In that post, I described a sense of anxiety that seems to pervade the venerable discipline of philology, which seemed to be in the process of morphing into something called "Classical Studies".  This feeling of uncertainty about the future of our scholarly disciplines was (and is) true both of Sinology and of Greek and Latin learning.  (See also "Philology and Sinology" [4/20/14].)

In last year's post, I highlighted an essay by Kathleen Coleman on the blog of the Society for Classical Studies (SCS):  "Nondum Arabes Seresque rogant: Classics Looks East" (2/2/16).  Coleman describes how she asked one of her graduate students, James Zainaldin, who was learning Chinese (evidently Mandarin) at the time to compare his experience with that language to what he had experienced learning Greek and Latin.  I remember thinking at the time that Professor Coleman was expecting quite a lot from James, since learning Modern Standard Mandarin (MSM) and learning Literary Sinitic / Classical Chinese (LS / CC) were two very different tasks.  I expressed that uneasiness with the task that Professor Coleman had set James, yet remarked that he had nonetheless made a number of significant observations.
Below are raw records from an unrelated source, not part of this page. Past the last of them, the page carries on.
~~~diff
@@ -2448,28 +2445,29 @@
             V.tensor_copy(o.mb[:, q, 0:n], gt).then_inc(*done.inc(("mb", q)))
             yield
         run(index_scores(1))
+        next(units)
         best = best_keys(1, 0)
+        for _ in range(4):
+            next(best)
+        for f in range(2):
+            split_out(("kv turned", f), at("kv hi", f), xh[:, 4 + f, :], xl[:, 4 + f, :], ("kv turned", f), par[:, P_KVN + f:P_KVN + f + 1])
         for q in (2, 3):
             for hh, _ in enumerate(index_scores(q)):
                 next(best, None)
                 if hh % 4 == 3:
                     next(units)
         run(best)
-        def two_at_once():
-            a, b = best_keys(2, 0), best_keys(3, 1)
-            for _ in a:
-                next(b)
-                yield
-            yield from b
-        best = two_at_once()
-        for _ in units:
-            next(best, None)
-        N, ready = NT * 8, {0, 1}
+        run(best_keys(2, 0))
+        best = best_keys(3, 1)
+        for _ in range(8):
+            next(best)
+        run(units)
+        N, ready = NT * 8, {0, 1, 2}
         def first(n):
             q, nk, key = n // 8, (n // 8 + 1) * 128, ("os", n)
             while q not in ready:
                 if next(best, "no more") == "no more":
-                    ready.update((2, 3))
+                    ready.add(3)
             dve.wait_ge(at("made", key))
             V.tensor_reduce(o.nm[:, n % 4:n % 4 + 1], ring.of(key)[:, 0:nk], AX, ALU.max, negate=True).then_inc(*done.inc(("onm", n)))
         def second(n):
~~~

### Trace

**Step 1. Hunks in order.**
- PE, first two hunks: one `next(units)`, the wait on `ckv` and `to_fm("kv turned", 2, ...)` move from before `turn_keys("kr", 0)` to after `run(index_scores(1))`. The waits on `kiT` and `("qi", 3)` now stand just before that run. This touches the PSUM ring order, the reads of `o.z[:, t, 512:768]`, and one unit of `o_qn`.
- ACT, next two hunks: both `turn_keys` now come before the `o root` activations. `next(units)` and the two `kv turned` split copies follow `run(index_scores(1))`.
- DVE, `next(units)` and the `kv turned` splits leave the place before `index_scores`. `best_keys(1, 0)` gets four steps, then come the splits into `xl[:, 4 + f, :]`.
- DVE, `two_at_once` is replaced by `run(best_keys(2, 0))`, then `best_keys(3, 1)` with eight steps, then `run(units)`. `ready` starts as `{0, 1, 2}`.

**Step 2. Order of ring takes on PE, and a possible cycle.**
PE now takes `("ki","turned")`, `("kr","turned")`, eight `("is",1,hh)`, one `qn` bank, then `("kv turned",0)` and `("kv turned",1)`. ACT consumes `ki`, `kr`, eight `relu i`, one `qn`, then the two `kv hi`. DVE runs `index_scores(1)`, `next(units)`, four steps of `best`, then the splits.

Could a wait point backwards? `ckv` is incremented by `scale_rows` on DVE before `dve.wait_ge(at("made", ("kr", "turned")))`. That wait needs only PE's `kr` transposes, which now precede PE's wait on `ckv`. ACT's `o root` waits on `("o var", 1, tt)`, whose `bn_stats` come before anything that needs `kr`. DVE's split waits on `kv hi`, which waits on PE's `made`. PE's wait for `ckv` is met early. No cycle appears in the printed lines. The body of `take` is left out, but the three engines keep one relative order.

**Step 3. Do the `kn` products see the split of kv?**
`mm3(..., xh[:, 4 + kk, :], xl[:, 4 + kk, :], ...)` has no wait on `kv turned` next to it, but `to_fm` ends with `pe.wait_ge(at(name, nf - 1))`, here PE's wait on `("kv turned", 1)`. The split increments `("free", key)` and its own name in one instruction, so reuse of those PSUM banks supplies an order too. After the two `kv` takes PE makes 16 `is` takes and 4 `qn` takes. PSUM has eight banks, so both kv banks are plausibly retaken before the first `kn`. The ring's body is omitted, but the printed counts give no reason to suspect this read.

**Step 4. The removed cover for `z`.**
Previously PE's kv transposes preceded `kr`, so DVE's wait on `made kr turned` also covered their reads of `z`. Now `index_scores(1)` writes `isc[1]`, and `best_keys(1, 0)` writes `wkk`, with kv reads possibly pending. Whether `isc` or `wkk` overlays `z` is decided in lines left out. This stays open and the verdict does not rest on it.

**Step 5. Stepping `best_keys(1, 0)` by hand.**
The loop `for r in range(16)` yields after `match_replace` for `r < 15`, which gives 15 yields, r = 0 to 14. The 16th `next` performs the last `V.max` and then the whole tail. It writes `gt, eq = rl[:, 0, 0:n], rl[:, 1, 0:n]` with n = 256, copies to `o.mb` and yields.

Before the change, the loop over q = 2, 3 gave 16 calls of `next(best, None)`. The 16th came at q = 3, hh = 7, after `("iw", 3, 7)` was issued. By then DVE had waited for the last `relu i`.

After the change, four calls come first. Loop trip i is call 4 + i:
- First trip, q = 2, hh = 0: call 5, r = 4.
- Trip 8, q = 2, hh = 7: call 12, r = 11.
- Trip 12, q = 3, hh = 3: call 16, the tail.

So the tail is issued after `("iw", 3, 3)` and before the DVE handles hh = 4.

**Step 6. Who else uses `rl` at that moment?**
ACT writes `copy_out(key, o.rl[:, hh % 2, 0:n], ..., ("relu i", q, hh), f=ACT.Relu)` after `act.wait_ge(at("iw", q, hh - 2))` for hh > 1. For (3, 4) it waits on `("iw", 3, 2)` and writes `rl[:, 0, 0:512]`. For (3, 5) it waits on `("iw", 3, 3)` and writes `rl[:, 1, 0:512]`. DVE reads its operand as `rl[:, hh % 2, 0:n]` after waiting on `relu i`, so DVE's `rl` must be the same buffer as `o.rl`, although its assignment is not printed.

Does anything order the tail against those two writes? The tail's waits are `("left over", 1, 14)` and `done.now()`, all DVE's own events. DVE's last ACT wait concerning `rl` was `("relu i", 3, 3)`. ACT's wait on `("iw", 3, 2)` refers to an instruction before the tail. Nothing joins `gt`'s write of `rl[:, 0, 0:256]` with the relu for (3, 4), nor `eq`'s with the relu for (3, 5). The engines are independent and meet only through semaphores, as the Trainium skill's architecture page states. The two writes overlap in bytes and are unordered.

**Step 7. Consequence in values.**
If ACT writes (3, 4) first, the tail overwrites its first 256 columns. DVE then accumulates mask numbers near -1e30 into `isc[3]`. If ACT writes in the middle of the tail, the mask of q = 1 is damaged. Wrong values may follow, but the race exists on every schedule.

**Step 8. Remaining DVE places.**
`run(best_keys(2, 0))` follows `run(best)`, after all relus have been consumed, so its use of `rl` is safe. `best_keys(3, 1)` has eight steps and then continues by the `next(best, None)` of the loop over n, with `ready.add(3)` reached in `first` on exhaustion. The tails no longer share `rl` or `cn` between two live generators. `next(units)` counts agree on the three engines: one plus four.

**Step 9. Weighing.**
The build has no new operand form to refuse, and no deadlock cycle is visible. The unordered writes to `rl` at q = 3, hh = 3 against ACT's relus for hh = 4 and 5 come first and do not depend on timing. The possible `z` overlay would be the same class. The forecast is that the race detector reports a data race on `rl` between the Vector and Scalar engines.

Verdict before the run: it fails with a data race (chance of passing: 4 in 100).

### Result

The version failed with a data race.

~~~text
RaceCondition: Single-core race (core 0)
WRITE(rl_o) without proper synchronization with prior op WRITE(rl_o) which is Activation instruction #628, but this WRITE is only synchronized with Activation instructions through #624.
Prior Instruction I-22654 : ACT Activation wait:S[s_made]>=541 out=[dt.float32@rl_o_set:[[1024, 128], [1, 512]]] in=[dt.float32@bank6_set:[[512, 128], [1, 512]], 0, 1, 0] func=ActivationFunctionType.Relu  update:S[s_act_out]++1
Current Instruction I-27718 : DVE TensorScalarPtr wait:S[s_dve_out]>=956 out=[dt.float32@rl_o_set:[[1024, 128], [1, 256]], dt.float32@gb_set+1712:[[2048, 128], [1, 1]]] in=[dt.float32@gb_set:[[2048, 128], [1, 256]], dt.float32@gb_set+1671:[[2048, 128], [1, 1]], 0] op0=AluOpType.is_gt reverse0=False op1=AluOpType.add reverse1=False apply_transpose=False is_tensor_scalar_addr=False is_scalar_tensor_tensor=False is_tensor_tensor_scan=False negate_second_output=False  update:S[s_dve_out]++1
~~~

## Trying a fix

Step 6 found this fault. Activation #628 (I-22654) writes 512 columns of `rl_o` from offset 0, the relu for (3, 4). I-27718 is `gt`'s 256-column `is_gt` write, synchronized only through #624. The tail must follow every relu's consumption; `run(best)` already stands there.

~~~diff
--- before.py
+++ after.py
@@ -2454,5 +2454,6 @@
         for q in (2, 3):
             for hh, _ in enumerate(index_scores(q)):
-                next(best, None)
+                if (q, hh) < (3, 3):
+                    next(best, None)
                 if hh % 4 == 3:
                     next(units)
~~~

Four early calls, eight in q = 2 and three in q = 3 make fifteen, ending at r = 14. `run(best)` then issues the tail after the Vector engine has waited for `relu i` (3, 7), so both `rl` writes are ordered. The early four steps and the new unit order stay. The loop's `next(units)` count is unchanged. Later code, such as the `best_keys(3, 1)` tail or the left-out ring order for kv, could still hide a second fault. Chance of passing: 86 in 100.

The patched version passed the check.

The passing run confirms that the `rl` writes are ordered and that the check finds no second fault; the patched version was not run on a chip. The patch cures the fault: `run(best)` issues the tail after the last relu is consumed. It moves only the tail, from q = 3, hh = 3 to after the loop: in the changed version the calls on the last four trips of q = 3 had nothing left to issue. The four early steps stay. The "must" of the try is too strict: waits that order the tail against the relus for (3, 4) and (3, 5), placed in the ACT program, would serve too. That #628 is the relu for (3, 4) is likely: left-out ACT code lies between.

Much to my surprise, since I had had no prior contact with James, on the first day of this month, I received the following e-mail message from him, which I copy just as I received it:

My name is James Zainaldin. I recently came across a post that you wrote on the Language Log (<http://languagelog.ldc.upenn.edu/nll/?p=24459>) comparing Western classical languages and literary Chinese. I read it with great interest, and hoped that I might be able to send you some additional thoughts now that I have taken the first year of literary Chinese in the Harvard EAS department. (At the time I made those remarks to Kathleen Coleman I was still enrolled full-time in Mandarin.)

First and foremost, I agree with your assessment of the additional difficulties that LS / CC pose against Greek and Latin (and other Western classical languages). In the first year of Literary Chinese, we read a sampling of texts (Rouzer + supplementary materials) that included Confucius, Mencius, Mozi, Zhuangzi, and the Dao de jing, among other things. I was repeatedly frustrated by the limits of grammatical or lexical analysis as a guide to understanding the sense of a statement. Some authors and some texts were more straightforward, but I found in general that where my initial intuition failed me (and where it wasn’t merely a matter of not knowing a specific use of a word), I rarely ended up with the ‘right’ translation even after pondering it for some time. I could give countless examples to this effect from the Analects in particular. I would agree on reflection that these kinds of experience are at least in part a function of the ‘terseness, allusiveness, and opacity’ that you describe as characteristic of much classical Chinese, and indeed which even my very limited experience tends to confirm. This sort of linguistic intuition of course plays a very important role in reading Greek and Latin too, but the grammatical and lexical explicitness of those languages seems to me to offer a lot to fall back on. (This is not to say that they are completely, formally explicit: the ablative in Latin is a counterexample, and one might also think of vague words like ago and res.)

I do not know at this time how to answer the question which languages are harder, but there are a number of Greek texts that occur to me offhand as possible candidates for comparison: some pre-Socratic fragments, stretches of Pindar and Aeschylus, some speeches in Thucydides, and some parts of the Aristotelian corpus. (Probably more could be added, but these are what I thought of.) It may be interesting to remark that—as it seems to me—many of these texts are difficult for precisely the same reasons of ‘terseness, allusiveness, and opacity’ connected with classical Chinese style. To be sure it remains uncertain in some cases to what extent this difficulty owes to textual problems, context of production (Aristotle’s so-called ‘lecture notes’), and so on.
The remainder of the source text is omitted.